* _REQUIREMENT_:
Only lines holding "SLOTS" are wanted; copy each of them from the records below.

Extracted records:

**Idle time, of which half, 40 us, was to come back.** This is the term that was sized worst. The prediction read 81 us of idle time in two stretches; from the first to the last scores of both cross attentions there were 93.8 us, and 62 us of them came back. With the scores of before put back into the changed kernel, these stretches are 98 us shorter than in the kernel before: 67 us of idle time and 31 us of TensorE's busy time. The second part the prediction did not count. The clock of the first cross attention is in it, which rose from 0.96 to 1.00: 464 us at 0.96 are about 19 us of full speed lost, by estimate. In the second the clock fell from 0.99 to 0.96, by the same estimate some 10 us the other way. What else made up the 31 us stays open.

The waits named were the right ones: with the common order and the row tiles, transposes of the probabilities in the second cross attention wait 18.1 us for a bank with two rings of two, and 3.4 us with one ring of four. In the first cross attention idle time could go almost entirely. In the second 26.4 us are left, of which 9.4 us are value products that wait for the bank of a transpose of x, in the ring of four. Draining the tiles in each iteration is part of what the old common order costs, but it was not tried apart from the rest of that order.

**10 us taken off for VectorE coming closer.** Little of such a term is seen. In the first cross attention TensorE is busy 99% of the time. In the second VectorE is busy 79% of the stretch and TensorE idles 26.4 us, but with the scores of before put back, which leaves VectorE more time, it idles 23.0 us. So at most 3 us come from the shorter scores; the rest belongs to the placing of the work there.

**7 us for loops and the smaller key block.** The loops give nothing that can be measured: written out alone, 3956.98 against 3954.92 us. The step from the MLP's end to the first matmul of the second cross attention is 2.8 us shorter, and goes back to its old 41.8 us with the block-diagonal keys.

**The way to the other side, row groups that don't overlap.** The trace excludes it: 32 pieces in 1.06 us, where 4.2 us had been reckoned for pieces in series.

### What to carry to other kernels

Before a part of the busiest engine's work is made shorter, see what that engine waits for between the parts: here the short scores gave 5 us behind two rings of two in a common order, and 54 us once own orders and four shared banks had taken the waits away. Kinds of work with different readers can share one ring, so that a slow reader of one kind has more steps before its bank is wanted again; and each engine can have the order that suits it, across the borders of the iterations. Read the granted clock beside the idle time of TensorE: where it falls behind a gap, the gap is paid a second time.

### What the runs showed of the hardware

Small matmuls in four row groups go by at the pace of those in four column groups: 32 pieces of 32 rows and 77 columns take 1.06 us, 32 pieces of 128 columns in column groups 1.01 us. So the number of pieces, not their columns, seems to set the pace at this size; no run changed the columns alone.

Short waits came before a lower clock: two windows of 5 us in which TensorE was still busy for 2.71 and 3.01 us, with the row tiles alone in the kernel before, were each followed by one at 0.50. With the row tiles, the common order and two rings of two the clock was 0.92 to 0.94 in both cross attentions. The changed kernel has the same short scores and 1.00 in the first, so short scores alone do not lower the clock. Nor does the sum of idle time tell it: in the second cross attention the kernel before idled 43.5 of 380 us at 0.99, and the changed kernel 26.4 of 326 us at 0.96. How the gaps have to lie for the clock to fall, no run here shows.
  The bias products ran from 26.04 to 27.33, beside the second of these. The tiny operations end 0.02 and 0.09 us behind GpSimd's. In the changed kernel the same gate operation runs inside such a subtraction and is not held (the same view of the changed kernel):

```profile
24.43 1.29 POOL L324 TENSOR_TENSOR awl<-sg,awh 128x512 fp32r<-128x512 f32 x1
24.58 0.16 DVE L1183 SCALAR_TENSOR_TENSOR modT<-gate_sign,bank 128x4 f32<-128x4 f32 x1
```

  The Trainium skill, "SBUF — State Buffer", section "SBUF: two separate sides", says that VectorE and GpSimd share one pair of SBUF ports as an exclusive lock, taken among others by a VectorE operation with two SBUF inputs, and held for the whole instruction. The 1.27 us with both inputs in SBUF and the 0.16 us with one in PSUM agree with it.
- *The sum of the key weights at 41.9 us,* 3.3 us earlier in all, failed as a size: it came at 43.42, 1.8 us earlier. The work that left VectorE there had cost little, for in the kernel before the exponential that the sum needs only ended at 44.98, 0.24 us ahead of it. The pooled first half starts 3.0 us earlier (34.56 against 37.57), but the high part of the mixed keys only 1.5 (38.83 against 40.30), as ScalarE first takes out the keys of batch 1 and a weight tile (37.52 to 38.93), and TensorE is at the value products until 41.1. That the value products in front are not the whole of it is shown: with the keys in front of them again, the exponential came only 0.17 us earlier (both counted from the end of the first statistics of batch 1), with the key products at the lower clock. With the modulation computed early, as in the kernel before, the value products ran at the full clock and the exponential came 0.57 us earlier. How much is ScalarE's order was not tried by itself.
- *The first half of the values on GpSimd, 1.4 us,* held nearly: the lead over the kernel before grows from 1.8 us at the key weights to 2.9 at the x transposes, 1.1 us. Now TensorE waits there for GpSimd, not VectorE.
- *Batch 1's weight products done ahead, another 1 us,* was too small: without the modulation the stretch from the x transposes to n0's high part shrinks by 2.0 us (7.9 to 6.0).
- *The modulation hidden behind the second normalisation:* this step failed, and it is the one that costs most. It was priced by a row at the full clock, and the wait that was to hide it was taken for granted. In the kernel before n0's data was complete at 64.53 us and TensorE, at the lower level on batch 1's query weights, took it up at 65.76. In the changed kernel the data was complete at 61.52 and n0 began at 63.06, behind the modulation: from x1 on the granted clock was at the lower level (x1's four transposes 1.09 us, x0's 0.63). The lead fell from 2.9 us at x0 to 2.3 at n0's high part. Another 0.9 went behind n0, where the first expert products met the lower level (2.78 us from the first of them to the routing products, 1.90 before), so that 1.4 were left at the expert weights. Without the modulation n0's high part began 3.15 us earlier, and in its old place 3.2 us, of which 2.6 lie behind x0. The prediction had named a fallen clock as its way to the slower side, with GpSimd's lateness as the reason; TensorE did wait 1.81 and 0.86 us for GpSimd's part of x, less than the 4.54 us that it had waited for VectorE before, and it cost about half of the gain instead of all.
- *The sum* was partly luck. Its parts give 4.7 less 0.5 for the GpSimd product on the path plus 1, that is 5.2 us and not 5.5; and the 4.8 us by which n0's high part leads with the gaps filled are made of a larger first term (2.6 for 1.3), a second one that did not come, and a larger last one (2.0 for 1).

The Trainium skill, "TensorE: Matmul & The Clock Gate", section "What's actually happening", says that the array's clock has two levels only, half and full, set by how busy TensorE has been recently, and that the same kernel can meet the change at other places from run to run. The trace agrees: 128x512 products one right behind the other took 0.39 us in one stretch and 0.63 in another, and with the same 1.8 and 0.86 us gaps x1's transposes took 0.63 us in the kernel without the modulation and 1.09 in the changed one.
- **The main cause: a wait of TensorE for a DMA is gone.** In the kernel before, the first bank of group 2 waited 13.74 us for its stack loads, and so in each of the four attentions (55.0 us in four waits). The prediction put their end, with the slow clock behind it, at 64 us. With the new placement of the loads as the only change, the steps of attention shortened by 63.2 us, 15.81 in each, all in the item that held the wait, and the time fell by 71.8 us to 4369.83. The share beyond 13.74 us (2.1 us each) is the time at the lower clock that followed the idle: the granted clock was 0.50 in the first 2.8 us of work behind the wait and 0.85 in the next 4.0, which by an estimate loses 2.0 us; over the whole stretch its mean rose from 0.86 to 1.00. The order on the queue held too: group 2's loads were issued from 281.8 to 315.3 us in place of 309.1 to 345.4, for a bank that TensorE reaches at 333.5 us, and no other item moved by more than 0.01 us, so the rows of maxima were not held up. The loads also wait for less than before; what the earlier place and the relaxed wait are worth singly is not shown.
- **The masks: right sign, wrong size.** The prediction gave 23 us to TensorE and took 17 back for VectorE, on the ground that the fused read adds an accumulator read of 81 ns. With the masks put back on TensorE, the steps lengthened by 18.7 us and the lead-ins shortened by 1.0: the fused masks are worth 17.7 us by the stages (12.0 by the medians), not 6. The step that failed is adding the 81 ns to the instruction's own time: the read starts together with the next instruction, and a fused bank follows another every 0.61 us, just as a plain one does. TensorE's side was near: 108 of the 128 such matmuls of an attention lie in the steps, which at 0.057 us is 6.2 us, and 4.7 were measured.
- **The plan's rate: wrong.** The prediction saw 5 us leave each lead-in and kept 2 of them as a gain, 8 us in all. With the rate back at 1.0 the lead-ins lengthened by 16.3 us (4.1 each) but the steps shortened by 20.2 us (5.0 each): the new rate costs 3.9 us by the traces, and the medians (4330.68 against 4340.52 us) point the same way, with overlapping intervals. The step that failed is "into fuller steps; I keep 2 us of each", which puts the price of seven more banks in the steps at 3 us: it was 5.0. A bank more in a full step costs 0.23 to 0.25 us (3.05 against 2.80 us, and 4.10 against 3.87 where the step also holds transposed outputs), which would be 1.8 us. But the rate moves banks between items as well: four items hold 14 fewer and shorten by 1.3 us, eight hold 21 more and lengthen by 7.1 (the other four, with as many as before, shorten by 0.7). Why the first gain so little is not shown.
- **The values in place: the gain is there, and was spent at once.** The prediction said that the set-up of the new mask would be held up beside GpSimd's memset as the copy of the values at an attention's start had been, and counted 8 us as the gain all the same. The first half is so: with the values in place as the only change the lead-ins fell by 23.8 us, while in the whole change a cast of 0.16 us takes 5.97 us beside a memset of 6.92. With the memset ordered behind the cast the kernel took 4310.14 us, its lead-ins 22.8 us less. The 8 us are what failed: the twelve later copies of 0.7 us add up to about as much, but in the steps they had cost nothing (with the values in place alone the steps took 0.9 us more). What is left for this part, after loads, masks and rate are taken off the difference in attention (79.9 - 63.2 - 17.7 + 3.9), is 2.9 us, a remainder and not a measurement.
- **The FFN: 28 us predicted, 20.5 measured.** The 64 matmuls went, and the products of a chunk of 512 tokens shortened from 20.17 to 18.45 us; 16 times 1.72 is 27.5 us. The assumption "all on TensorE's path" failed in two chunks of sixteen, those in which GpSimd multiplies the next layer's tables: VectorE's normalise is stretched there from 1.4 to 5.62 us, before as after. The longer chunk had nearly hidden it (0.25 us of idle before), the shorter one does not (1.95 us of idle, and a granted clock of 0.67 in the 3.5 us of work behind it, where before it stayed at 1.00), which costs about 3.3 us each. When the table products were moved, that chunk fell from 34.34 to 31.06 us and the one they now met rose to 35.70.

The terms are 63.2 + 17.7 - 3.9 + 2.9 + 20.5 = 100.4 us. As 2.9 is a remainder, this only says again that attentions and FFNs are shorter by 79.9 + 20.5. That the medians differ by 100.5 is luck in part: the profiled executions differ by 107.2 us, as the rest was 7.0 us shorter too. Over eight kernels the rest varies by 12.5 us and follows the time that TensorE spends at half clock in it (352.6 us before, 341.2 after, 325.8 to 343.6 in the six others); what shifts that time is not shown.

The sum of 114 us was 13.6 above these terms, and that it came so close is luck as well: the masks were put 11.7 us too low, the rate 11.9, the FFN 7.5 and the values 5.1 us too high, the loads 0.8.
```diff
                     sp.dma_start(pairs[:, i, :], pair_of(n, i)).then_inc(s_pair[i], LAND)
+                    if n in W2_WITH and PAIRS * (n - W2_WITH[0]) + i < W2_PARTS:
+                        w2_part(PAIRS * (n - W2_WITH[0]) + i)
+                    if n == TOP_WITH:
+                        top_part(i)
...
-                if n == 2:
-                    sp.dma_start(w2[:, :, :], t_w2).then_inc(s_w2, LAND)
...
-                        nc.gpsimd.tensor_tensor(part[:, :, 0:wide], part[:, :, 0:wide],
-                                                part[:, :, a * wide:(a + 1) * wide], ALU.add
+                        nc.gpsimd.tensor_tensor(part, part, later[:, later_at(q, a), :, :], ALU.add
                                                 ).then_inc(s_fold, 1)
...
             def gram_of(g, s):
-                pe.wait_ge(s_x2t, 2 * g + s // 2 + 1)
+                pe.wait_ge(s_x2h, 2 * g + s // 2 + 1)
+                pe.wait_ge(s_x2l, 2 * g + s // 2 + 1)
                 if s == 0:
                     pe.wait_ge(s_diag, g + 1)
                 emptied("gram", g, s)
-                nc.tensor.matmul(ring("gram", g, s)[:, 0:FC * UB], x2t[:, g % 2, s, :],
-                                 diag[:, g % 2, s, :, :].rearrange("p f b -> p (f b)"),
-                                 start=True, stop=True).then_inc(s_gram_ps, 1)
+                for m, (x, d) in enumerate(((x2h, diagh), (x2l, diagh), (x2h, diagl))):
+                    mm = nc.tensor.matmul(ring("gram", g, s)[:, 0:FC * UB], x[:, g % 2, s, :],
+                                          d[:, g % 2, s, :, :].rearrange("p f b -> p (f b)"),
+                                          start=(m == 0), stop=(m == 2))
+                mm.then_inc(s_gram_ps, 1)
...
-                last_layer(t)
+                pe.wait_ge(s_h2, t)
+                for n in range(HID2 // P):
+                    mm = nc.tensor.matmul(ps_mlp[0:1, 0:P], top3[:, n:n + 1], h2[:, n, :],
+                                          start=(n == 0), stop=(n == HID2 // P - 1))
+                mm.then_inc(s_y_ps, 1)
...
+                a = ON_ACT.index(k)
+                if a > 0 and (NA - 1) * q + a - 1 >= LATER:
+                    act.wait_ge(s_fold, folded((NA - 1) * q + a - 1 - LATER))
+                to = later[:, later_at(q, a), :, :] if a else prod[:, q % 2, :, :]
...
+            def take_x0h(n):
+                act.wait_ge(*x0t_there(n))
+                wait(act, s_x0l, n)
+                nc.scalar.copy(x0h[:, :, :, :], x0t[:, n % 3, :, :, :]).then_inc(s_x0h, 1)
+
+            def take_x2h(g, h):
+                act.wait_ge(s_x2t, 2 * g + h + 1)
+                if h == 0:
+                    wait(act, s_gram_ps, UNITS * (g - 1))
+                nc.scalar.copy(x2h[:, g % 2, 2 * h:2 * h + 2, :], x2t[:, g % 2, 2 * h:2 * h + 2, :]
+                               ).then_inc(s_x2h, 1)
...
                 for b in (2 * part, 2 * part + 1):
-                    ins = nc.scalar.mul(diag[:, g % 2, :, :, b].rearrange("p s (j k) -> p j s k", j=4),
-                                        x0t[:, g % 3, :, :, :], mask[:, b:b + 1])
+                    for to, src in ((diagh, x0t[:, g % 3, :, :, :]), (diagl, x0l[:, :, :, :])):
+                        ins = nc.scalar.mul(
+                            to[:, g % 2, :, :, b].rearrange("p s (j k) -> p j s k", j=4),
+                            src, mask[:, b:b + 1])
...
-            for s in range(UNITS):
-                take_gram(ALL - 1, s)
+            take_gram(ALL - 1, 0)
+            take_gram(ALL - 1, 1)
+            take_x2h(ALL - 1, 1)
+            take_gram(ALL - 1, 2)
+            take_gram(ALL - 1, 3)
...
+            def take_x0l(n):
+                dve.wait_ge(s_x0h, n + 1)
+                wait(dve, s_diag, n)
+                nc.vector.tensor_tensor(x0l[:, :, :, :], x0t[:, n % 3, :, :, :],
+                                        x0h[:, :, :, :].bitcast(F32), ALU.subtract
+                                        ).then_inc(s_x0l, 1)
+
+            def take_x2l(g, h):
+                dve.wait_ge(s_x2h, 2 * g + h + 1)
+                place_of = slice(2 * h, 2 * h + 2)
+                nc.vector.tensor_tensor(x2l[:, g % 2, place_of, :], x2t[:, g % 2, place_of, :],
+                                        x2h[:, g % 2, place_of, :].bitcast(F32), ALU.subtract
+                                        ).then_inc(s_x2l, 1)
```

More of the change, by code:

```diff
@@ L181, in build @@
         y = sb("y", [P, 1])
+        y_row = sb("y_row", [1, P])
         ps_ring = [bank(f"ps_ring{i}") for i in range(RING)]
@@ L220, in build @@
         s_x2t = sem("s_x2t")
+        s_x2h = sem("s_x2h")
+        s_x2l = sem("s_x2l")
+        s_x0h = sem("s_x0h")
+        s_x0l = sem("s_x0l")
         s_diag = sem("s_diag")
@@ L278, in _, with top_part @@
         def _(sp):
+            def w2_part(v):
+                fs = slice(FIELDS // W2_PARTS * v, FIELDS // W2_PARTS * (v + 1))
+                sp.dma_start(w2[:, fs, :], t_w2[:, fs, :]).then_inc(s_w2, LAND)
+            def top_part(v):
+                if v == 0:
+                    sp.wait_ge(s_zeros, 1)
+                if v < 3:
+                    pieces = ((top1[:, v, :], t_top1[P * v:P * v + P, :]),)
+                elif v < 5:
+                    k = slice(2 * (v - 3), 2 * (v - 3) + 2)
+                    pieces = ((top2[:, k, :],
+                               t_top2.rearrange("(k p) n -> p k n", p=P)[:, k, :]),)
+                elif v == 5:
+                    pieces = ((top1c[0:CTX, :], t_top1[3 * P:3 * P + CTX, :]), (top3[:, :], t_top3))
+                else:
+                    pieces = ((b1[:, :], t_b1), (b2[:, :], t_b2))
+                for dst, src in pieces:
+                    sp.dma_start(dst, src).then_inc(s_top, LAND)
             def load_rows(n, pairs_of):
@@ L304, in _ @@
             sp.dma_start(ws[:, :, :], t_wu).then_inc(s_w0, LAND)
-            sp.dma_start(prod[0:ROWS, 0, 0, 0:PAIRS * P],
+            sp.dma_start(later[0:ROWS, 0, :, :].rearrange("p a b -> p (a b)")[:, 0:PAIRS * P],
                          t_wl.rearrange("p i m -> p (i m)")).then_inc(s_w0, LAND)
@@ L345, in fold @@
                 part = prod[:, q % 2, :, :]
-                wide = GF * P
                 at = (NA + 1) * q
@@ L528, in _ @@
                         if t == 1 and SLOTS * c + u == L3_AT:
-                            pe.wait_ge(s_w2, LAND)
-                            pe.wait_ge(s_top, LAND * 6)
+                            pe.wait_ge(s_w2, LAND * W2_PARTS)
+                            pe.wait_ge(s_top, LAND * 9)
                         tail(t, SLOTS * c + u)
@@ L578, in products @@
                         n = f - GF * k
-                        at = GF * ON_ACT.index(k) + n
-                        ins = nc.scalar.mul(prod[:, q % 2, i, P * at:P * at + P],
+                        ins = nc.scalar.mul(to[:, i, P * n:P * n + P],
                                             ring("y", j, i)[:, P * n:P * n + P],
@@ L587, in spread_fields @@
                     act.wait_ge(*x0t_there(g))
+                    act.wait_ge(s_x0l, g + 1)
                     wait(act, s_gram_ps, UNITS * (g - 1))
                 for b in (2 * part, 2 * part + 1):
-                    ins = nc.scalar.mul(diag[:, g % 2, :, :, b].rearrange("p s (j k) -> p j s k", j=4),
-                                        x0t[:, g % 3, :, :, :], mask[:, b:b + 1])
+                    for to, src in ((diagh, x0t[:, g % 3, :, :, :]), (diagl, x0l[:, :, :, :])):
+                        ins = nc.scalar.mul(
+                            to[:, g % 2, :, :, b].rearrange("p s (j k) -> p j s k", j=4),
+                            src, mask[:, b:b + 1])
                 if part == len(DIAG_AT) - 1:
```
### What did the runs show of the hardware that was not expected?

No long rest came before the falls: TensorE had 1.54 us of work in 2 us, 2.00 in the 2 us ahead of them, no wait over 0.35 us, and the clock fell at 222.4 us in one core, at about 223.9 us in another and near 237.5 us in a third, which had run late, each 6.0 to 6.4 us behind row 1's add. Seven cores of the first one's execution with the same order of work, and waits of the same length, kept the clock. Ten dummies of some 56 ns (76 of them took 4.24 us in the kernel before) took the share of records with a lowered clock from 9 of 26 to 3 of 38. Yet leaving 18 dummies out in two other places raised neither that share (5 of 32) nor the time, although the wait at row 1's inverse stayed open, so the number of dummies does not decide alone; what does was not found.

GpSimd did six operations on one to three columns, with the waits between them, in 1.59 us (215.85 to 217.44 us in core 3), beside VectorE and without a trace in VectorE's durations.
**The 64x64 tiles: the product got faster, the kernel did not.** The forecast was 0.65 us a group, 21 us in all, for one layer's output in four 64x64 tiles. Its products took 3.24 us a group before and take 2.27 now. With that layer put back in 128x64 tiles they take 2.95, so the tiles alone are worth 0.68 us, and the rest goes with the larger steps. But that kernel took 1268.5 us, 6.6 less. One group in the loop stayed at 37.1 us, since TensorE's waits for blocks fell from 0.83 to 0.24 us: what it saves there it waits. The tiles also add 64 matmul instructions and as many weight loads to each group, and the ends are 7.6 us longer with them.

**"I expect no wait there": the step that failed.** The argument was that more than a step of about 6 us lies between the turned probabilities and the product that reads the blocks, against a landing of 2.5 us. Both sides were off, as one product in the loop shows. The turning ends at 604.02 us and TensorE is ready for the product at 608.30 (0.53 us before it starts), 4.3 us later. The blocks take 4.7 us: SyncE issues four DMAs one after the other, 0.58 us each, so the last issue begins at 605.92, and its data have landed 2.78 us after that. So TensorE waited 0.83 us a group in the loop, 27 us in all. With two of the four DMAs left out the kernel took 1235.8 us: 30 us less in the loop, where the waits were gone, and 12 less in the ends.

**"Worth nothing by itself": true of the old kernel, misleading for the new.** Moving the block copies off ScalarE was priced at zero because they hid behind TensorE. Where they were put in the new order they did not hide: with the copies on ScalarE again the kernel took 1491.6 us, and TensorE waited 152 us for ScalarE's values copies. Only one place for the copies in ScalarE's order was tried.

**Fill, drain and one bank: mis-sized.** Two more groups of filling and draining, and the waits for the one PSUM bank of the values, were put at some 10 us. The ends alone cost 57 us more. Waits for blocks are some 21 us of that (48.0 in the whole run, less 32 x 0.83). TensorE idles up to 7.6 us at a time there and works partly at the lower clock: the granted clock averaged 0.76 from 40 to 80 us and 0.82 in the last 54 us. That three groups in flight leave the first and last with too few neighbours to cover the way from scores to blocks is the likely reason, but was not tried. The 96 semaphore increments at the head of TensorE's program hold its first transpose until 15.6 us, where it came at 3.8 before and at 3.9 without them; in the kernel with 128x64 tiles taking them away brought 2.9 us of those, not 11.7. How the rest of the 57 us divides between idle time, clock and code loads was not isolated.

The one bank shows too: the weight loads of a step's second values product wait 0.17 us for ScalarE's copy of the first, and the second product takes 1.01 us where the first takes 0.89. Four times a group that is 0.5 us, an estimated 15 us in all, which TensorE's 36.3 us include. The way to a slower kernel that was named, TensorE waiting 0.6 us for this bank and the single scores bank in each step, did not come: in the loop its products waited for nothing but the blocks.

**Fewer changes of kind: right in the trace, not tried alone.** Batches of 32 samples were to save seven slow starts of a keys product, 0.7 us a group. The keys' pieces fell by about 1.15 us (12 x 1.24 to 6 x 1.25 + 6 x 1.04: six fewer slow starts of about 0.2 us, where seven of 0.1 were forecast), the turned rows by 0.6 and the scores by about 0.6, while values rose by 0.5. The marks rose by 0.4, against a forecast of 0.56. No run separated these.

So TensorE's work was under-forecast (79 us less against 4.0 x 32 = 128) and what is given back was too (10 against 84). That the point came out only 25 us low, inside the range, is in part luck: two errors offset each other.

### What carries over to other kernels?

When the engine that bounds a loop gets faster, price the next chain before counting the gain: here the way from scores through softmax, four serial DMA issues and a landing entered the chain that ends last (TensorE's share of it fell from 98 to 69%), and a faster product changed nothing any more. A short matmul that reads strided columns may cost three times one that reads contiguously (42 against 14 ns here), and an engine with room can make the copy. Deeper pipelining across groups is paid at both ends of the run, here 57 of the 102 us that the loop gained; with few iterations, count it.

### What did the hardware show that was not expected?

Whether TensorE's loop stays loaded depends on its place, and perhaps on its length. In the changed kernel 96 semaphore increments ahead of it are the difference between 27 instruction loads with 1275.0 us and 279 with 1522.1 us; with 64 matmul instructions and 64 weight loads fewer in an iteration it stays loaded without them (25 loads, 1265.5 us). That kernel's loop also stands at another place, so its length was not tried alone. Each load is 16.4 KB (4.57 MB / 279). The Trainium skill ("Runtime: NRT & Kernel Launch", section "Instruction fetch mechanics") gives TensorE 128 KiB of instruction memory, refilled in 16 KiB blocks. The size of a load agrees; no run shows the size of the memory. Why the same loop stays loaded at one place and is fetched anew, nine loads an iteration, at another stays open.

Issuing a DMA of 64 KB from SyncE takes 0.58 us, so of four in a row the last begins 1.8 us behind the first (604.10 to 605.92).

* _TASK SOLUTION_:
                         if t == 1 and SLOTS * c + u == L3_AT:
                         tail(t, SLOTS * c + u)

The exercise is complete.